Secondo la Cassazione che ha richiamato nel merito la sentenza precedente 21748/2007 sul caso Englarochi è in uno stato vegetativo permanente è una persona in senso pieno, i suoi diritti fondamentali vanno rispettati e tutelati e, anzi, la tutela del suo diritto alla vita e del suo diritto alle prestazioni sanitarie deve essere ancora più incisiva, viste le condizioni di estrema debolezza in cui si trova e la sua incapacità di provvedere autonomamente a se stesso.

Nella richiamata sentenza la Cassazione aveva affermato, riconoscendo il potere del giudice di autorizzare il tutore di una persona interdetta in persistente stato vegetativo a interrompere i trattamenti che la tengono artificialmente in vita, che “chi versa in stato vegetativo permanente è, a tutti gli effetti persona in senso  pieno, che deve  essere  rispettata  e tutelata nei suoi diritti fondamentali, a partire dal diritto alla vita e da quello alle prestazioni sanitarie, a maggior ragione  perché  in  condizioni di estrema debolezza e non in grado di provvedervi autonomamente. La tragicità estrema di tale stato  patologico, che è parte costitutiva  della  biografia  del  malato  e che nulla  toglie  alla sua dignità di essere umano, non giustifica in alcun modo un affievolimento delle cure e del sostegno solidale, che il Servizio sanitario deve continuare a offrire e che il malato, al pari di ogni altro appartenente al consorzio umano, ha diritto di pretendere fino al sopraggiungere della morte”.

“La comunità – prosegue la sentenza - deve mettere a  disposizione  di chi ne ha bisogno e lo  richiede tutte le migliori cure e i presidi che la scienza medica è in grado di apprestare per affrontare la lotta per restare in vita, a prescindere da quanto la vita sia precaria  e  da quanta speranza vi sia di recuperare le funzioni cognitive”. 

Queste condizioni secondo la Cassazione le “reclamano tanto l'idea di una universale eguaglianza tra gli esseri umani quanto l'altrettanto universale dovere  di  solidarietà  nei confronti di coloro che  tra essi sono i soggetti più fragili”.

Per la Cassazione “la considerazione secondo cui anche chi versi in stato vegetativo è persona in senso pieno porta a concludere che anche rispetto a tale condizione  la ‘non  vita’ non possa essere qualificata bene della vita il che porta a escludere in radice la configurabilità del danno ingiusto, come affermato dalle sezioni unite”.

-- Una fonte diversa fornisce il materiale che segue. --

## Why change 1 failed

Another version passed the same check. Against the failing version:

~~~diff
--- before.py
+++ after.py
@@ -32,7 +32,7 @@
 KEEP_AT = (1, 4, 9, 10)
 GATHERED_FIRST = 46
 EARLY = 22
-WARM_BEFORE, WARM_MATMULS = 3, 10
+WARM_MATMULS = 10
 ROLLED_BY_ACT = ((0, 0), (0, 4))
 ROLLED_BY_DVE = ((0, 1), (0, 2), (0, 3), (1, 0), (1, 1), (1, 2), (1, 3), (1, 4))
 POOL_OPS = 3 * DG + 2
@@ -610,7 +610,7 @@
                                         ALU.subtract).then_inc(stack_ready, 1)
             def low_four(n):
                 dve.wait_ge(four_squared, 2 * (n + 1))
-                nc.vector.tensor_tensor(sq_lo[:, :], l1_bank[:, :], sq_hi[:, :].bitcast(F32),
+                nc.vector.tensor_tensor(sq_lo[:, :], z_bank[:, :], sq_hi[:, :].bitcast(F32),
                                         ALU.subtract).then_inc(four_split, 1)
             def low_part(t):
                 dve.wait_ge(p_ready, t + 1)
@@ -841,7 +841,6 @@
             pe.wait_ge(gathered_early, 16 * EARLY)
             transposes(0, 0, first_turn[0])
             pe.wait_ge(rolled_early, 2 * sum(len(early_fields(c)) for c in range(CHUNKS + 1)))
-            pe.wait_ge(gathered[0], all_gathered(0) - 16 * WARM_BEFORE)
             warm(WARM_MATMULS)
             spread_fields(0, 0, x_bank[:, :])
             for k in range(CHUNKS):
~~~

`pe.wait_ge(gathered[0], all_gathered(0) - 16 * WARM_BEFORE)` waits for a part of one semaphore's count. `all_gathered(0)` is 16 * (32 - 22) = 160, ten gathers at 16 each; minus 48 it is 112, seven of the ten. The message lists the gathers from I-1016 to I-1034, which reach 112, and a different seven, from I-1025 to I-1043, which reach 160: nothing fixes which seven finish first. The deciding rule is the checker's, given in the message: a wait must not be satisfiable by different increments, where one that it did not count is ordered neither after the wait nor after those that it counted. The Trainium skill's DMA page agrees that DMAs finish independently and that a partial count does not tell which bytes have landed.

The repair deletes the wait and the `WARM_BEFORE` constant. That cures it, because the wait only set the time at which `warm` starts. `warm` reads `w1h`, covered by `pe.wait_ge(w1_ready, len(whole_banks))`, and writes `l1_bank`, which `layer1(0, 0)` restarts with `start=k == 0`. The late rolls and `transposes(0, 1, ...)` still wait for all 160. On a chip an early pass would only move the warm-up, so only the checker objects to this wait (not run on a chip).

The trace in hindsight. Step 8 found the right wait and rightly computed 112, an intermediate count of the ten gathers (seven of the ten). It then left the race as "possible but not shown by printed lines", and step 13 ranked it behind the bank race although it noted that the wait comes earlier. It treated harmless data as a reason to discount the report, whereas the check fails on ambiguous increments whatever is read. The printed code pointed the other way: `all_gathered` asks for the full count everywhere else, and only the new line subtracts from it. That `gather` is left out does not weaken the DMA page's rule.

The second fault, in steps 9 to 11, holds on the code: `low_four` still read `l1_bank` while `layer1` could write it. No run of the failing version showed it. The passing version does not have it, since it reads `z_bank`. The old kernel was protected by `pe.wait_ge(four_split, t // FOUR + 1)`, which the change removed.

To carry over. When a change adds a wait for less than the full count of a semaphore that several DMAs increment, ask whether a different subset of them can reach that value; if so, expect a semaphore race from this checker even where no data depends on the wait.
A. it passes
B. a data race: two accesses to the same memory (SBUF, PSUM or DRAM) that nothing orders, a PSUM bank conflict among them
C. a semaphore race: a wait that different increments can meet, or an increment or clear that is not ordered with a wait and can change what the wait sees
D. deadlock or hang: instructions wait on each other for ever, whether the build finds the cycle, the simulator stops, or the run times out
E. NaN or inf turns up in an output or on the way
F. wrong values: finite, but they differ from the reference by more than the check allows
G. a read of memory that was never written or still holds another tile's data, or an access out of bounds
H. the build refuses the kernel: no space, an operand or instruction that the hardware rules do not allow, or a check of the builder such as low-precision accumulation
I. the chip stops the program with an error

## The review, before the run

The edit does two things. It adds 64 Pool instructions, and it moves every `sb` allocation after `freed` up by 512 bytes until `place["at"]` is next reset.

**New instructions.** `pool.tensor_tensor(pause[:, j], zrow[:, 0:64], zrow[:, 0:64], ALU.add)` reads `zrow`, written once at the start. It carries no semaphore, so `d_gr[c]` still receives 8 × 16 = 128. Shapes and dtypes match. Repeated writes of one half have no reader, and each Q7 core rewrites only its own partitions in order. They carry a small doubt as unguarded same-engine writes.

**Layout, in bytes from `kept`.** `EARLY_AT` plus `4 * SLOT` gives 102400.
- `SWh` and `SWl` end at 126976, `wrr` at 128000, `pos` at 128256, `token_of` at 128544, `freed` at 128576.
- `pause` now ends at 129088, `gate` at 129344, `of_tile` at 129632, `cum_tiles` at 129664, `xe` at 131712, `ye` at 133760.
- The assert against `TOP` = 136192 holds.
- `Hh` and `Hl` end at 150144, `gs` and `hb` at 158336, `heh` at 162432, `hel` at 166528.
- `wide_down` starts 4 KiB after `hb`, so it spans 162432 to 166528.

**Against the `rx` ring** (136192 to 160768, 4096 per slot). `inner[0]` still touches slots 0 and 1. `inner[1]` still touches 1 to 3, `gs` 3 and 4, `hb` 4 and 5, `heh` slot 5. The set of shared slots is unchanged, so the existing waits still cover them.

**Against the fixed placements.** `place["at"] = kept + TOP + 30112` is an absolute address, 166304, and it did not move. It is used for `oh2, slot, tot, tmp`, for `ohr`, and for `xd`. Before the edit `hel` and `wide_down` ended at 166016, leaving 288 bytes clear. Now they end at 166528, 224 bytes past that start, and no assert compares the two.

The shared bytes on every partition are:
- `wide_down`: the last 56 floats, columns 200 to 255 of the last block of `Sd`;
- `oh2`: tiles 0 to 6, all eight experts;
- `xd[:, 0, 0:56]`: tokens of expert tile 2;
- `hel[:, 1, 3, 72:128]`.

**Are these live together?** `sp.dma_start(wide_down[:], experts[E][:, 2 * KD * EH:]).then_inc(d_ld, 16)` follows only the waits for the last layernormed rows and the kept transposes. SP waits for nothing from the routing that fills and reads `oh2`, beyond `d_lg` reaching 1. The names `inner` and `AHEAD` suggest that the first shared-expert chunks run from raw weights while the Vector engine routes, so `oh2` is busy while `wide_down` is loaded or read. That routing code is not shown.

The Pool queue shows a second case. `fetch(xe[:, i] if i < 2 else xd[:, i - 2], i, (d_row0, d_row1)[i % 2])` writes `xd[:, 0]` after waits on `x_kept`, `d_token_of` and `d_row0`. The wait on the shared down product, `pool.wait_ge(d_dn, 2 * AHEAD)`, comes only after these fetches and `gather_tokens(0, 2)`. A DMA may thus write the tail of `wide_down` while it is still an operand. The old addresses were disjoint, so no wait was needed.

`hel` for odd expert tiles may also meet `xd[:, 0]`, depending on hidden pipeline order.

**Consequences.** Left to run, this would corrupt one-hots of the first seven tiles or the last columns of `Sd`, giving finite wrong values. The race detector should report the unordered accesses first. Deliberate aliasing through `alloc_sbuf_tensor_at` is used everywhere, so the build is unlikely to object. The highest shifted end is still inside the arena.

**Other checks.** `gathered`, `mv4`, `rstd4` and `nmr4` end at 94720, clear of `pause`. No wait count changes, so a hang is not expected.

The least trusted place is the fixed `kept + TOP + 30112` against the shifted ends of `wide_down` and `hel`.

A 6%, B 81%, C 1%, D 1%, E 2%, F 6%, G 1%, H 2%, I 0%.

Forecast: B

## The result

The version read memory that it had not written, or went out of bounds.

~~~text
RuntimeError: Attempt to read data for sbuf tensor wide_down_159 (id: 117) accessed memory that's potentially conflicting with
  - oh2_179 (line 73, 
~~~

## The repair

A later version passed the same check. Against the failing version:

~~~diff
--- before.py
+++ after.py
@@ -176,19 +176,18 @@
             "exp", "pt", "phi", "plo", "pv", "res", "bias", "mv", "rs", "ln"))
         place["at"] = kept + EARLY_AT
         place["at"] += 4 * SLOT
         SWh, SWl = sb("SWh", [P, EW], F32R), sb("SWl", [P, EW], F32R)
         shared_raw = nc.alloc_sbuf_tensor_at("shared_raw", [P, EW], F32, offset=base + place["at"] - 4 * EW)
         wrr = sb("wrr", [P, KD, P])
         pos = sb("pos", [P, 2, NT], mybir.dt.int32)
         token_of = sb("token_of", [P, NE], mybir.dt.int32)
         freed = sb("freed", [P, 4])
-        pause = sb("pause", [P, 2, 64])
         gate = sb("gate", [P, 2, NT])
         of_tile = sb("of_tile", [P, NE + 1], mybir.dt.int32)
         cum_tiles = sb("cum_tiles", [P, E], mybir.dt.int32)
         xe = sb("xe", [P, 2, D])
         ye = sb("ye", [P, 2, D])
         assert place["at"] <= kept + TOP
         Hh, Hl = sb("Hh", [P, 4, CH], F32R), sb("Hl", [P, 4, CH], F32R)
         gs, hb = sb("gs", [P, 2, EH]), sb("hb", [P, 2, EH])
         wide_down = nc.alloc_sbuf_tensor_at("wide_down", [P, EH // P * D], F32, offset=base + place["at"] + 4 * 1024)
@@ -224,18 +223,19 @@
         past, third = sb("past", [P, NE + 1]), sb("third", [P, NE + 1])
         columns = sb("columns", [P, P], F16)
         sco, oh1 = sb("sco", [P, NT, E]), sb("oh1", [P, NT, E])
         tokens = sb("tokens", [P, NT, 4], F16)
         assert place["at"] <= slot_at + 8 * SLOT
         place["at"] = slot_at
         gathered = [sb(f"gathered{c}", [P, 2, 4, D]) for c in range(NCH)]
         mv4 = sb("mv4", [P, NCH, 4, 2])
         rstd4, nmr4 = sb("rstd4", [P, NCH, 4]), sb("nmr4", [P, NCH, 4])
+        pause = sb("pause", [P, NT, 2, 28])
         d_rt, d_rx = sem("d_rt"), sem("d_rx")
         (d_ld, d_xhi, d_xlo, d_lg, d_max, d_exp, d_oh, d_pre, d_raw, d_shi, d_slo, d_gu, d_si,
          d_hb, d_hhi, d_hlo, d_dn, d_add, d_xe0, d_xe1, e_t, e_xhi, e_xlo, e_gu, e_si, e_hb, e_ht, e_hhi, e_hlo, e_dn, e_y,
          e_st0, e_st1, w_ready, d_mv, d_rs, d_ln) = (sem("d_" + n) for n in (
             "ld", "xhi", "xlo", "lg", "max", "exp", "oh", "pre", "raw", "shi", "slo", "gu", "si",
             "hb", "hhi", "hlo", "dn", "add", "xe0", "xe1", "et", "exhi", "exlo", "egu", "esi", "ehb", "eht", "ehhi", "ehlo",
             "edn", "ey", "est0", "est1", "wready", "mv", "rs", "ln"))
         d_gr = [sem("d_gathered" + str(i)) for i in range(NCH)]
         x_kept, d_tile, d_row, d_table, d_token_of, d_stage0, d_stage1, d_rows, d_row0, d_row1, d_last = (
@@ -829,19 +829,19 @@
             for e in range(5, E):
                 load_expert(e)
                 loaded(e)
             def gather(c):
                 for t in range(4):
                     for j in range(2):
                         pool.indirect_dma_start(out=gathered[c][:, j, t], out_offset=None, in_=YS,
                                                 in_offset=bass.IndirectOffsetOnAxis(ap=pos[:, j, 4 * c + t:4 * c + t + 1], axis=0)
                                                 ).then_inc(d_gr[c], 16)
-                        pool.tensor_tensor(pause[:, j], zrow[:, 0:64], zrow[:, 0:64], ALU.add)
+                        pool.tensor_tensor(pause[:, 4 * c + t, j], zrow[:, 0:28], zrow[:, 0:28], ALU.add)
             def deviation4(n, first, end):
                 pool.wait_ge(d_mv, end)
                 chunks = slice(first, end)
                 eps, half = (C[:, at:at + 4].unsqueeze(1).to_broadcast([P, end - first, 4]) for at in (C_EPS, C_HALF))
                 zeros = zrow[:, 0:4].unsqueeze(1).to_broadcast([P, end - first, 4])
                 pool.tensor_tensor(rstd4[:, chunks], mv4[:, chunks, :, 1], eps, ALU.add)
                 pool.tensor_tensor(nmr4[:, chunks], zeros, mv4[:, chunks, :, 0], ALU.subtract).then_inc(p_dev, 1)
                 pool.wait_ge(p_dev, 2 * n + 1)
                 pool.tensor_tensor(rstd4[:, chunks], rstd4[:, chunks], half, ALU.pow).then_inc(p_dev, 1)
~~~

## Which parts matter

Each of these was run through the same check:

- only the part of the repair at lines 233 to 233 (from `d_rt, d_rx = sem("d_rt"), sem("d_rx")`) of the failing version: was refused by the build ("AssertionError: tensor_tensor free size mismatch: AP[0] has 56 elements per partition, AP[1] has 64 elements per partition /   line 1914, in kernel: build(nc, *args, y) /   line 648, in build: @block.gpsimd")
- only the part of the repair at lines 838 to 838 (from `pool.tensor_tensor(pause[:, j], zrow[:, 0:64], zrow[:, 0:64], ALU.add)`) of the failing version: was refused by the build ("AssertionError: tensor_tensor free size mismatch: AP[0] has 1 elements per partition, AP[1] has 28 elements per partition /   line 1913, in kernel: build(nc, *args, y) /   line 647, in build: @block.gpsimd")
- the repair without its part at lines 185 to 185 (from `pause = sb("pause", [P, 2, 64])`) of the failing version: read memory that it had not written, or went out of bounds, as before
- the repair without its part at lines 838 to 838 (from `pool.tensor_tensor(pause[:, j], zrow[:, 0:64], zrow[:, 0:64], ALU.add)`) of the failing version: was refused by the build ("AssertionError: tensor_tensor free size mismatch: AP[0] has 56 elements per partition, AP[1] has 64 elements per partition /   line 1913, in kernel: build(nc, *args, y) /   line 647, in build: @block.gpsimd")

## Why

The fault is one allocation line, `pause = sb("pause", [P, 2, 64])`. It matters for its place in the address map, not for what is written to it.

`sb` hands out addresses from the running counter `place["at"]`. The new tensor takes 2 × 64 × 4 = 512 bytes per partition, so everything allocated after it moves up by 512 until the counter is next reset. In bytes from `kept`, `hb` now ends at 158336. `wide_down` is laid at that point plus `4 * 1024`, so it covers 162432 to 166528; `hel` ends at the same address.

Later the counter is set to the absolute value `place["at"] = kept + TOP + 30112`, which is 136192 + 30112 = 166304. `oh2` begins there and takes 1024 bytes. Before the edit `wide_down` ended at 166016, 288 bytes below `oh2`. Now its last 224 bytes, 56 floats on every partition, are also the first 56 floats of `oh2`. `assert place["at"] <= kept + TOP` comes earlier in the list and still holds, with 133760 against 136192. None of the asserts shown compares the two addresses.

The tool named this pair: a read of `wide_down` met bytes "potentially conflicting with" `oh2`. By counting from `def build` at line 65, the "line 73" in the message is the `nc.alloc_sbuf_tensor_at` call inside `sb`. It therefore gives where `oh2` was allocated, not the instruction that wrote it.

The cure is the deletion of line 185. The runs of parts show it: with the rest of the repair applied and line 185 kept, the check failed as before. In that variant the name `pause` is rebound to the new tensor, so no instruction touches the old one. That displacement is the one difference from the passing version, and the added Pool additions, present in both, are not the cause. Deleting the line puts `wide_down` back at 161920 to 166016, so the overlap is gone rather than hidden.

Il Servizio sanitario nazionale deve quindi continuare a offrire al malato tutte le cure e il sostegno di cui ha bisogno fino alla morte, come per ogni altro essere umano.

Né conta secondo la Cassazione la precarietà della condizione della sua esistenza o la speranza di vita o ancora la speranza che la persona possa recuperare le funzioni cognitive: il Servizio sanitario deve mettere a sua disposizione tutte le migliori cure e i presidi che la scienza medica è in grado di fornire.

La Cassazione conclude l’ordinanza rigettando il ricorso principale e i ricorsi incidentali dell’azienda sanitaria e dei medici e dà atto della sussistenza dei presupposti per il versamento da parte loro dell'ulteriore  importo a titolo di contributo unificato uguale a quello dovuto per Il ricorso principale e per il ricorso incidentale.